Working with WebView Export SDK
- Step 1 : Dowload Web View Export SDK from product download page and select Windows(x86-64) version.You need to be logged in for downloading the binaries, you can register for free.
- Step 2: Download & Install Visual C++ 2013 Redistributable package from here . Select file based on your operating system, for example if you are running on Windows 10 then select vcredist_x64.exe
- Step 3: Unzip the downloaded SDK and execute makedemo application. This will do the needful to run demo sample application.
- Step 4: Download & Install NodeJS from here.
- Step 5: Open Windows Command Prompt ( Press Windows Key + R and then type cmd )

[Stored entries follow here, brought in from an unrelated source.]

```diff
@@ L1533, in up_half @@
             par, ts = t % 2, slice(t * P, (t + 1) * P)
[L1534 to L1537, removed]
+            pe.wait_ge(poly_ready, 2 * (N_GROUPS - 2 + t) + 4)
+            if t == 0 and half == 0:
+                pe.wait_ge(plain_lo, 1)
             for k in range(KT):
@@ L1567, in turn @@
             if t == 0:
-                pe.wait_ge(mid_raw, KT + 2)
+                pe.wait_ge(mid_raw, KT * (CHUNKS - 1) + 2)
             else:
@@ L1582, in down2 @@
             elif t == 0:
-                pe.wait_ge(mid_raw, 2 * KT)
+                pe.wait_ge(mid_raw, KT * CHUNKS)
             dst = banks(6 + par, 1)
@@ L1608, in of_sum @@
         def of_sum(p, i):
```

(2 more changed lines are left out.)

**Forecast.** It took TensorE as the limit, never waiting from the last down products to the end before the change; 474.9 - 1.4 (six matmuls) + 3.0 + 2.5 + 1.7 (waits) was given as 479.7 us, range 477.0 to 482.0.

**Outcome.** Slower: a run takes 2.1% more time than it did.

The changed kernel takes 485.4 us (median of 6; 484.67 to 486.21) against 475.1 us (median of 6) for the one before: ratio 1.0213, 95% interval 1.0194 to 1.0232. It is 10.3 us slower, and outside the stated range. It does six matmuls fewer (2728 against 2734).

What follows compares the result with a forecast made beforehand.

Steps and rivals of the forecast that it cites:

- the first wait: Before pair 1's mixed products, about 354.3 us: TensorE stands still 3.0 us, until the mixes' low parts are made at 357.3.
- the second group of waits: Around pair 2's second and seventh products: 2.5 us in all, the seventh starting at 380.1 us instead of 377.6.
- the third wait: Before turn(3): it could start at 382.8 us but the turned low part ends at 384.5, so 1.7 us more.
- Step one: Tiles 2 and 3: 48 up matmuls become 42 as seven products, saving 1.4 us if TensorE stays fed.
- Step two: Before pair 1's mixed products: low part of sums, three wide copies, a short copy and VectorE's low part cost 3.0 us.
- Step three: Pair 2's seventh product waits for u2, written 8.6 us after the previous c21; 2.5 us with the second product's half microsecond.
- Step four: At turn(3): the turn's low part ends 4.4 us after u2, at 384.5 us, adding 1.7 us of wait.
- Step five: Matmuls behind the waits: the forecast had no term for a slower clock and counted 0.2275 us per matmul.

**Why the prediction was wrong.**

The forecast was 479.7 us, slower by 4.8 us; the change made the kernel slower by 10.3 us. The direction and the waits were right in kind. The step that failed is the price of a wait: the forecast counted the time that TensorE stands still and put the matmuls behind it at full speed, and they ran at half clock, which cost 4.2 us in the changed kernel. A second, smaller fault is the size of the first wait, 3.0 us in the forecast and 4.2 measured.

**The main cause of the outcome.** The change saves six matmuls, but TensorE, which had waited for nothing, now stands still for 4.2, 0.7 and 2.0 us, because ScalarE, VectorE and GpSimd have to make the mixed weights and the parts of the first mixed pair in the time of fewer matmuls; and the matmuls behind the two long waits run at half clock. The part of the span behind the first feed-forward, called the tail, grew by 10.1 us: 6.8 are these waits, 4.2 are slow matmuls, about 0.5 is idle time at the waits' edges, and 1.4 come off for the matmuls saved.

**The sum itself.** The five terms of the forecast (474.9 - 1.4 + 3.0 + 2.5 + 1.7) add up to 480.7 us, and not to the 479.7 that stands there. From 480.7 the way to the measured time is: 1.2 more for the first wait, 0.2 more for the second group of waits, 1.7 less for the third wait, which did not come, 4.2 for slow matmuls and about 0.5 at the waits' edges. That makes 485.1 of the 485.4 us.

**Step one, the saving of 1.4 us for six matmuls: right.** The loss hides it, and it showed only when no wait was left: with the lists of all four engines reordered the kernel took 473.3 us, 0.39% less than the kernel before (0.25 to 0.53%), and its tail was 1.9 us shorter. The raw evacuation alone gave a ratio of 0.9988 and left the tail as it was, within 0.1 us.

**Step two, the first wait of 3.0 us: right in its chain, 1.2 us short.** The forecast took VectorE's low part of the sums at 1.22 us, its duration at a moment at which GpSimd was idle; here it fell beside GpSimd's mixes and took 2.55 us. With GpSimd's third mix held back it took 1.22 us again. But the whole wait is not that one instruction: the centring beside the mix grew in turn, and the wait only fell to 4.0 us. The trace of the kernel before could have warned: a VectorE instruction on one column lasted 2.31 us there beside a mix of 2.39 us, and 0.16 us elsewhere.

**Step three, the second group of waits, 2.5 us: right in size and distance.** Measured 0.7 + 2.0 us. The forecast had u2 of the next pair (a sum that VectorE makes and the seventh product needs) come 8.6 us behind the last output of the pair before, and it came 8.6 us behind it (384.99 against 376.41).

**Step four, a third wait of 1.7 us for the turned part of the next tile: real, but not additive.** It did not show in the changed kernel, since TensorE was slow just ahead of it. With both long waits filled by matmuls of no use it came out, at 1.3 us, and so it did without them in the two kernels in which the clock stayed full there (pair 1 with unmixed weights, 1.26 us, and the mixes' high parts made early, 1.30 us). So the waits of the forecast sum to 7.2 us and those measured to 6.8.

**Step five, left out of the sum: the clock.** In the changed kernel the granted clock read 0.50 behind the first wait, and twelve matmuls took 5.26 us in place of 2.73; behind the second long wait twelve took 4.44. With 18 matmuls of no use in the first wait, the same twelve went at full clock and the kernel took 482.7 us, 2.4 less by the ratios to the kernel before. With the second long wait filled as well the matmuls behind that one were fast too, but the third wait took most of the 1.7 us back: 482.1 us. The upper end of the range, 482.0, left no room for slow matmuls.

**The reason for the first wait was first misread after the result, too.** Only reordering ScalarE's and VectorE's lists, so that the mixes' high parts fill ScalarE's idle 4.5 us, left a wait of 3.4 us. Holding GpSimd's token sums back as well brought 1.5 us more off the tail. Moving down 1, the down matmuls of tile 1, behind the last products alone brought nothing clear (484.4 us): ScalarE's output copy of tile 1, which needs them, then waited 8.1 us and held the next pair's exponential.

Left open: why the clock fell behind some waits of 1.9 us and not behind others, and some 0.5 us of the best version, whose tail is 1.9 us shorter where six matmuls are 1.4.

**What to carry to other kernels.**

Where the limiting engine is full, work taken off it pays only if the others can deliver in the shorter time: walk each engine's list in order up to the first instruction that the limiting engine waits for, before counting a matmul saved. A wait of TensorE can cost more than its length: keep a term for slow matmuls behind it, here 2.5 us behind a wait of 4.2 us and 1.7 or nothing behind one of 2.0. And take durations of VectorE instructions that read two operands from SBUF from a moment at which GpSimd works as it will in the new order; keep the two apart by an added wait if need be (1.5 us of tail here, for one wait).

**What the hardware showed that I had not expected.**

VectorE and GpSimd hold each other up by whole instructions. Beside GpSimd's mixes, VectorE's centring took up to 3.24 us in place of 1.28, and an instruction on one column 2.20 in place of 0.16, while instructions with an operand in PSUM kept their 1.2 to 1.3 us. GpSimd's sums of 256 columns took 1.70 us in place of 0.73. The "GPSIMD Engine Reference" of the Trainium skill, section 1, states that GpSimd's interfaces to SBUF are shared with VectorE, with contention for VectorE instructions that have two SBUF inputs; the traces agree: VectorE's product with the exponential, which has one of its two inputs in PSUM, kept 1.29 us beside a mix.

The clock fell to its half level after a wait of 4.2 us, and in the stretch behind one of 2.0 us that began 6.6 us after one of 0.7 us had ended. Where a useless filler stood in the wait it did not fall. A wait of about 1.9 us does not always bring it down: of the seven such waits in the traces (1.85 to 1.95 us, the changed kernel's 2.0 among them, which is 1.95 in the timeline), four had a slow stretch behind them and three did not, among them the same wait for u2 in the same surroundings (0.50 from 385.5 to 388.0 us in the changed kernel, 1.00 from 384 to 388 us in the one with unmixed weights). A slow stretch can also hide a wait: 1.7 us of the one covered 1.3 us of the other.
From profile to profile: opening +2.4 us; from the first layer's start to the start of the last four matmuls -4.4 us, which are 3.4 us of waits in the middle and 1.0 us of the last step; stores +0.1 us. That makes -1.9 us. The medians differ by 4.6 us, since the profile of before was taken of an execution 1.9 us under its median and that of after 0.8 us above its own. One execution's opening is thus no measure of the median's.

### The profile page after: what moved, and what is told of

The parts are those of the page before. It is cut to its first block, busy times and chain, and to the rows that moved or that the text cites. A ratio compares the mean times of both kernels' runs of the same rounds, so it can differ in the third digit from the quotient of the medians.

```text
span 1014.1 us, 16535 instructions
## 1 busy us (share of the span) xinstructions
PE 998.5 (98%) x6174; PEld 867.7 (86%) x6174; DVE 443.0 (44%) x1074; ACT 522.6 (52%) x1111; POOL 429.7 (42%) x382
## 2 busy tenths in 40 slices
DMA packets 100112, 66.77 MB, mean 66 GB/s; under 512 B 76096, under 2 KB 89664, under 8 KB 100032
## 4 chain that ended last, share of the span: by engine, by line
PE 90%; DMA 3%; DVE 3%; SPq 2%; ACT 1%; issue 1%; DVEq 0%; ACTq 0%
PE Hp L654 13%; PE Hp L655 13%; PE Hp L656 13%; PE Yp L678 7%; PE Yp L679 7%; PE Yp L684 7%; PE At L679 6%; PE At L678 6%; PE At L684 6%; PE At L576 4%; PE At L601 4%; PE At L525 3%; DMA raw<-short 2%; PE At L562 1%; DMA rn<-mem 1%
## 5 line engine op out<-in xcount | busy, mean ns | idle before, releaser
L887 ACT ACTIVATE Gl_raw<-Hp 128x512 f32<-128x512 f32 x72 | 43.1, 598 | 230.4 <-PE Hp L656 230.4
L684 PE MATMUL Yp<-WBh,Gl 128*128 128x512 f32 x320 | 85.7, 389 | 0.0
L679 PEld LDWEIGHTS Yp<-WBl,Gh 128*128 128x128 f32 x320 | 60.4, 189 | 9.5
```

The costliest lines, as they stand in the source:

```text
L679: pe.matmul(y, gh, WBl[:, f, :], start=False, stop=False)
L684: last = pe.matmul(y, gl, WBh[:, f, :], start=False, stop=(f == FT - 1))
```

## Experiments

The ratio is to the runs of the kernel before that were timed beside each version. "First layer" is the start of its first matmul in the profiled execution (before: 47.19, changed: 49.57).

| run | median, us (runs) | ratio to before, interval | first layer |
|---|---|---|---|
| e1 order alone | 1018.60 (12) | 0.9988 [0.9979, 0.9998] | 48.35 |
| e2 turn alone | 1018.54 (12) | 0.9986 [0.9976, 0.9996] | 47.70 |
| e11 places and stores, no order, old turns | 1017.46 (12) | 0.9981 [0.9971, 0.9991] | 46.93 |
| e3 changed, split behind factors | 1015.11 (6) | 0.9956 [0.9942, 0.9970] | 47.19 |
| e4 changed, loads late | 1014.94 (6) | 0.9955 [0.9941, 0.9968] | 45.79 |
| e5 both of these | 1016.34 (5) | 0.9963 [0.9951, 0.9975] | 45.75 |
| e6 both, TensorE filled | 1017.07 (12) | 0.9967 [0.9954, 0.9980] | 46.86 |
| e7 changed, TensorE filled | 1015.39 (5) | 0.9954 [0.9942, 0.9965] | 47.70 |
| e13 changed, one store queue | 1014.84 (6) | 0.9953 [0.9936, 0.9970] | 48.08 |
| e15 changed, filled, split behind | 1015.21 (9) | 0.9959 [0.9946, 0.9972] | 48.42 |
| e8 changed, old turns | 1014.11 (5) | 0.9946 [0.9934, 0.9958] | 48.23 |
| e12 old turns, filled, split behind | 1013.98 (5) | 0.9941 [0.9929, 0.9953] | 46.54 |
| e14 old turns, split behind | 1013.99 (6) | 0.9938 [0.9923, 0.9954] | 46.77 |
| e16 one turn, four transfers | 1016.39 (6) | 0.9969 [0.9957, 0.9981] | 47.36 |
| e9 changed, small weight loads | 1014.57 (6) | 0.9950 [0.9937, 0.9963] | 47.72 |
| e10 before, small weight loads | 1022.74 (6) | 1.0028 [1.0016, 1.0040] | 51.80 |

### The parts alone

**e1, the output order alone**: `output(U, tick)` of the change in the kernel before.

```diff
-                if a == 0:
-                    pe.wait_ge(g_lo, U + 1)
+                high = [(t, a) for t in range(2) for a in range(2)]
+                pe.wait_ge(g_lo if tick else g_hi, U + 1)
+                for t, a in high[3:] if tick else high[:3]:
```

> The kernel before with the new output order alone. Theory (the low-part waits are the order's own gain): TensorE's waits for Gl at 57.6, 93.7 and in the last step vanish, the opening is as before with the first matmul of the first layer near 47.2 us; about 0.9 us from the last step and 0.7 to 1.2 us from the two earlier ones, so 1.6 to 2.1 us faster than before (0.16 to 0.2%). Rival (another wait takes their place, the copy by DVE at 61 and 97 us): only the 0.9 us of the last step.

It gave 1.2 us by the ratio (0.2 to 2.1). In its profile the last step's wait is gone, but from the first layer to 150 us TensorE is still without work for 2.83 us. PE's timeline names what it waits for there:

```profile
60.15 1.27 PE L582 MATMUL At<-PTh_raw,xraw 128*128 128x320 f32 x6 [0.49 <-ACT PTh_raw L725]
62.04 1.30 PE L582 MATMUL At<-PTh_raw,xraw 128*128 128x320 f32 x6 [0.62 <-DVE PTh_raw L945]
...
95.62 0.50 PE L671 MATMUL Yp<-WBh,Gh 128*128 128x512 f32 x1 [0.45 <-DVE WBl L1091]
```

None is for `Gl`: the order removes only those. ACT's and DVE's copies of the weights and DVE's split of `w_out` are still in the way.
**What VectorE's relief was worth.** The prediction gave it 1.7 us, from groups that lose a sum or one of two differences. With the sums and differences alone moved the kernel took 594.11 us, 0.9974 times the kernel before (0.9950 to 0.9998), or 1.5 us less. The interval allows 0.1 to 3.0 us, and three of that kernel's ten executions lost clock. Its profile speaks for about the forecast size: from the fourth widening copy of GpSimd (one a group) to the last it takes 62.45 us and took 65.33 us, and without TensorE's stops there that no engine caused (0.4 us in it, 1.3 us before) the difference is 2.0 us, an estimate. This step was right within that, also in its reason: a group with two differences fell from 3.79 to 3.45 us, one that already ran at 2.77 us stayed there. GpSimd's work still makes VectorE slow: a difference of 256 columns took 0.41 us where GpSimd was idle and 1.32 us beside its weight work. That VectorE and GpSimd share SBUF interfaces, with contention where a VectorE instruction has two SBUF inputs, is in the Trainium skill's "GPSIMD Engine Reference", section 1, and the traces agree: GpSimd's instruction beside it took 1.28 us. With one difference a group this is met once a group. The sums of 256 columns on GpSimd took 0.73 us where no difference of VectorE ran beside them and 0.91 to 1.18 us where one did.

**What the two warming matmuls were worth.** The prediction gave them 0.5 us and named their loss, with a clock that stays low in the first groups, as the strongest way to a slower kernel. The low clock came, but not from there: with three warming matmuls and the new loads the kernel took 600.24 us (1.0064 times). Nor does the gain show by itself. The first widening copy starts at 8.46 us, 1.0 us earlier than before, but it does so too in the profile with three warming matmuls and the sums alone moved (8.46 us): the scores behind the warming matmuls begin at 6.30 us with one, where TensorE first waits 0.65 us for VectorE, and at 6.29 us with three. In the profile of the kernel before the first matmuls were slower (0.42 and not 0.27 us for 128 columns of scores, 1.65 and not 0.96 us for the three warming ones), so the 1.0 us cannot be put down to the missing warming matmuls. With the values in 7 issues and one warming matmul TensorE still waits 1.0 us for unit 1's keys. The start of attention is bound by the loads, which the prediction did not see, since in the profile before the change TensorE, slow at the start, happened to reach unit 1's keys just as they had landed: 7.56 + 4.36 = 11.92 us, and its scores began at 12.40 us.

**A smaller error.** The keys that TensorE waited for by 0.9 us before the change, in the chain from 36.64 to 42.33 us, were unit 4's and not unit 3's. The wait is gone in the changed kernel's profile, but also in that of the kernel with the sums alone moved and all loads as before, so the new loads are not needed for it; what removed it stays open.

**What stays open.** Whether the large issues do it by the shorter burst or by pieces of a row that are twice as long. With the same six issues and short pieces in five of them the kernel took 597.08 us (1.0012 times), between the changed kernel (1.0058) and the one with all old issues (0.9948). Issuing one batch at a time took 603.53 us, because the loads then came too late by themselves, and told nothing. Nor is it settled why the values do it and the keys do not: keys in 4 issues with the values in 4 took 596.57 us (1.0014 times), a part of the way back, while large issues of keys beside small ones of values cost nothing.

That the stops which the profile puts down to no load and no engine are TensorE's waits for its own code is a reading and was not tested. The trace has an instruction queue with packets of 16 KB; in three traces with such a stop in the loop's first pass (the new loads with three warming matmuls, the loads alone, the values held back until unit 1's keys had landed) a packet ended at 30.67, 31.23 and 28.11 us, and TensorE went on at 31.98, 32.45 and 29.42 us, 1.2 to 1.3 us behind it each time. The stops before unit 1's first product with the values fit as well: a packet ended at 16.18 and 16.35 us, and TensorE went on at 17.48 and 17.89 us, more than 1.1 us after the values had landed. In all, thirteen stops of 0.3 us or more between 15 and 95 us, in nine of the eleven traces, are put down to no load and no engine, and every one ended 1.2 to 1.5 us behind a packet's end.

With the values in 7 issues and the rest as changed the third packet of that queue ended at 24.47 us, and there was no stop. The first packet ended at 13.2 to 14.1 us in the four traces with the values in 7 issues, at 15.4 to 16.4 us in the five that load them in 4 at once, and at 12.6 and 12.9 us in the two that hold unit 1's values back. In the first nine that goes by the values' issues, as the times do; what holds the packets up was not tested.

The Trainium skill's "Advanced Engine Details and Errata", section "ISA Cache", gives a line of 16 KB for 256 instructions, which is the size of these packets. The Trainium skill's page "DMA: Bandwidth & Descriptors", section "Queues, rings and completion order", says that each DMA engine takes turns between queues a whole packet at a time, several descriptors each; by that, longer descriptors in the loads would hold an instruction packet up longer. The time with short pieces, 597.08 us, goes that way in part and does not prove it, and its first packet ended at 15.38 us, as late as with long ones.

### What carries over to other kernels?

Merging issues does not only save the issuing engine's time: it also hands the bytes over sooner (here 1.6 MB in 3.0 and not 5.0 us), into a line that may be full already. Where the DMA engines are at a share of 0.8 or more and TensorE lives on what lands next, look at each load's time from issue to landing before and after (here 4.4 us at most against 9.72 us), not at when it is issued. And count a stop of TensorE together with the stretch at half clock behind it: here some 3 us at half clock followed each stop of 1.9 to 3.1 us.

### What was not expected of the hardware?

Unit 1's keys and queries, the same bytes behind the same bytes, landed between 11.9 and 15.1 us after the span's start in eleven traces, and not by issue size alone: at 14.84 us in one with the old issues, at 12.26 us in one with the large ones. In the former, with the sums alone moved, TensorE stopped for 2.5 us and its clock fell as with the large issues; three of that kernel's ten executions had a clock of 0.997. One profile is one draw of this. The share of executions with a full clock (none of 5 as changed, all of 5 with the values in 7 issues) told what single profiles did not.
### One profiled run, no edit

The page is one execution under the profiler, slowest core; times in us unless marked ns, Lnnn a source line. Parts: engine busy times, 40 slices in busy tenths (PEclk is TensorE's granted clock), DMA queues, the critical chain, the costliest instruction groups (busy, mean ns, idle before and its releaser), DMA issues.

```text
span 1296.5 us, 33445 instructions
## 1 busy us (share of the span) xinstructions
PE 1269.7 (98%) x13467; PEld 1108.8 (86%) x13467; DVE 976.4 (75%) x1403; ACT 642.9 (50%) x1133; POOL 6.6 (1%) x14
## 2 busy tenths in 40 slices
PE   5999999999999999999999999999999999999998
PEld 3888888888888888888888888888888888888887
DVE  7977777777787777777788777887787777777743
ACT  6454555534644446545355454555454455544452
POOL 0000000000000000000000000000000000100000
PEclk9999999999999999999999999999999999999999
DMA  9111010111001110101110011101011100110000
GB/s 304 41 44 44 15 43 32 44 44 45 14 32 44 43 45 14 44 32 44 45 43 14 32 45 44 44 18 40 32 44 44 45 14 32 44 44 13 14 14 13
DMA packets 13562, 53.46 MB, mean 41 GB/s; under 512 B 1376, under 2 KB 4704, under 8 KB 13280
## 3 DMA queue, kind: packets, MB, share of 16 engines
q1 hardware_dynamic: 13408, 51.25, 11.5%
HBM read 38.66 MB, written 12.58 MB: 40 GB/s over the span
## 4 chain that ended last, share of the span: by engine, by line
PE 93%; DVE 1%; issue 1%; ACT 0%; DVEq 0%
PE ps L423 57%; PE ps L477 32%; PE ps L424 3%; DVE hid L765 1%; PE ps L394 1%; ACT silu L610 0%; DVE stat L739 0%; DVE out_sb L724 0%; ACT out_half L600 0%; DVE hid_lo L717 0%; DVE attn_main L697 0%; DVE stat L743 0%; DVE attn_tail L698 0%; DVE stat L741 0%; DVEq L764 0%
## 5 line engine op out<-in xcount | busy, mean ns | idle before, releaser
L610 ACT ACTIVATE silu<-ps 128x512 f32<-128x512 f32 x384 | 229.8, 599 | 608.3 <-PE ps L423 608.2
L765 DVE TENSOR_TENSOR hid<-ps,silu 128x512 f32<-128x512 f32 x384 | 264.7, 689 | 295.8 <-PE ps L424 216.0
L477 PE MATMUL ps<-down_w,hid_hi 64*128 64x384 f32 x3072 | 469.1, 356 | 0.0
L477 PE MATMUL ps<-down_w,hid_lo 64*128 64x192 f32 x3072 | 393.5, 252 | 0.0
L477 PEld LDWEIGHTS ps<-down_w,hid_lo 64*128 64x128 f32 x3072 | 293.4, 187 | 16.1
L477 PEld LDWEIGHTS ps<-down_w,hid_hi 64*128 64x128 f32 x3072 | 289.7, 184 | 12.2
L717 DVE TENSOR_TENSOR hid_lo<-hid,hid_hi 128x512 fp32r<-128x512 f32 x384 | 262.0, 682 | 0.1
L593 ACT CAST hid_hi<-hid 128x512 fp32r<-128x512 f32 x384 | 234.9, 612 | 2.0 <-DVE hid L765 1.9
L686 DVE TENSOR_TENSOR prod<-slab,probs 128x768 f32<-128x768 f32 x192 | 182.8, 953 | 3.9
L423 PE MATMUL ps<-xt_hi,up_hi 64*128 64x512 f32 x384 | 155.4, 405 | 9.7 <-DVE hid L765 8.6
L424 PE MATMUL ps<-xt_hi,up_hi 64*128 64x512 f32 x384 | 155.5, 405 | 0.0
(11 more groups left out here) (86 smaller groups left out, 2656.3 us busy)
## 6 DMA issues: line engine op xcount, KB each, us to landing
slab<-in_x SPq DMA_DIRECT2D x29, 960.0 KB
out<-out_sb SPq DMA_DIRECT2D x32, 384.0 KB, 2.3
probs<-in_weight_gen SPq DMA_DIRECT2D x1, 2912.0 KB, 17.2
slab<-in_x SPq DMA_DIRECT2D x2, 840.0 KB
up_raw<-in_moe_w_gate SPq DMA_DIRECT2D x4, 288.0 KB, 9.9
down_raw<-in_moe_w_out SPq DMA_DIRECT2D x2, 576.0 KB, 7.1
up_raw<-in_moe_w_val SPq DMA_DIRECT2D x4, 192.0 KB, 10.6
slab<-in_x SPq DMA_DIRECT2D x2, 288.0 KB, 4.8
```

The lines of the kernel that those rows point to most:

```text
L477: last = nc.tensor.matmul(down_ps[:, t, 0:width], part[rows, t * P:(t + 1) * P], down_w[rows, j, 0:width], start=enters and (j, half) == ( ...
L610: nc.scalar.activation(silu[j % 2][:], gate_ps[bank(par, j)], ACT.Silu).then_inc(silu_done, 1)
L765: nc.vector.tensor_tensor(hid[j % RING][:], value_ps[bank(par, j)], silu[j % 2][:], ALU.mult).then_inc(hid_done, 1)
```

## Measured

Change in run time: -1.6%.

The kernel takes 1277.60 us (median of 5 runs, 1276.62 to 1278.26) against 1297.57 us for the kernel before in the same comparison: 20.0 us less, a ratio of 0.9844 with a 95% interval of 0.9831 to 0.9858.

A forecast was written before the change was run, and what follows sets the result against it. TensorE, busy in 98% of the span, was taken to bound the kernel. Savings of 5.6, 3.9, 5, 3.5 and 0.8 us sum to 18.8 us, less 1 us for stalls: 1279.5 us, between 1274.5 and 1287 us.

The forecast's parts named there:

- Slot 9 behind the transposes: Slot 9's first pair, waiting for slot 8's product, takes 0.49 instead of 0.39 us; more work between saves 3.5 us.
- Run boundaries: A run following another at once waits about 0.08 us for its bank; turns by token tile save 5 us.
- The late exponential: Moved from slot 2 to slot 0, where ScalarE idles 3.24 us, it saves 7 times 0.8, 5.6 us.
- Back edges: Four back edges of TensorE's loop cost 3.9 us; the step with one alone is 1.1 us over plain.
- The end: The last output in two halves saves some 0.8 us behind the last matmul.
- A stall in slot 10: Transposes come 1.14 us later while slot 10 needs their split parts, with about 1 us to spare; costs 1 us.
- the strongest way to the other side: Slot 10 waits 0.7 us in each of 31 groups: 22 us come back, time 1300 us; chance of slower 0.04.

- Step 6: Go to the folder where you unzipped WebView Export SDK and navigate to samplecode > demoserver_nodejs folder
- Step 7: Execute command node demoserver.js , this will run the local server
- Step 8: Open URL http://localhost:8888 in browser and application will look like below screen
- Step 9: Select the Directory where you have sample file ( or you can use the sample file provided under /sdk/sampefiles)
- Step 10: Click the file from left side panel and it will show the converted web-viewable format (HTML) on right side panel.
- Step 11: You can try the tool bar to use highlighter, sticky note and other features.
Summary
Outside In Techology is developer friendly SDK which can be easily embded to your application and comes with C,C++,Java etc. API to reduce integration effort. To evaulate the product features or the quality of conversion, you can play around with Sample application as explained above.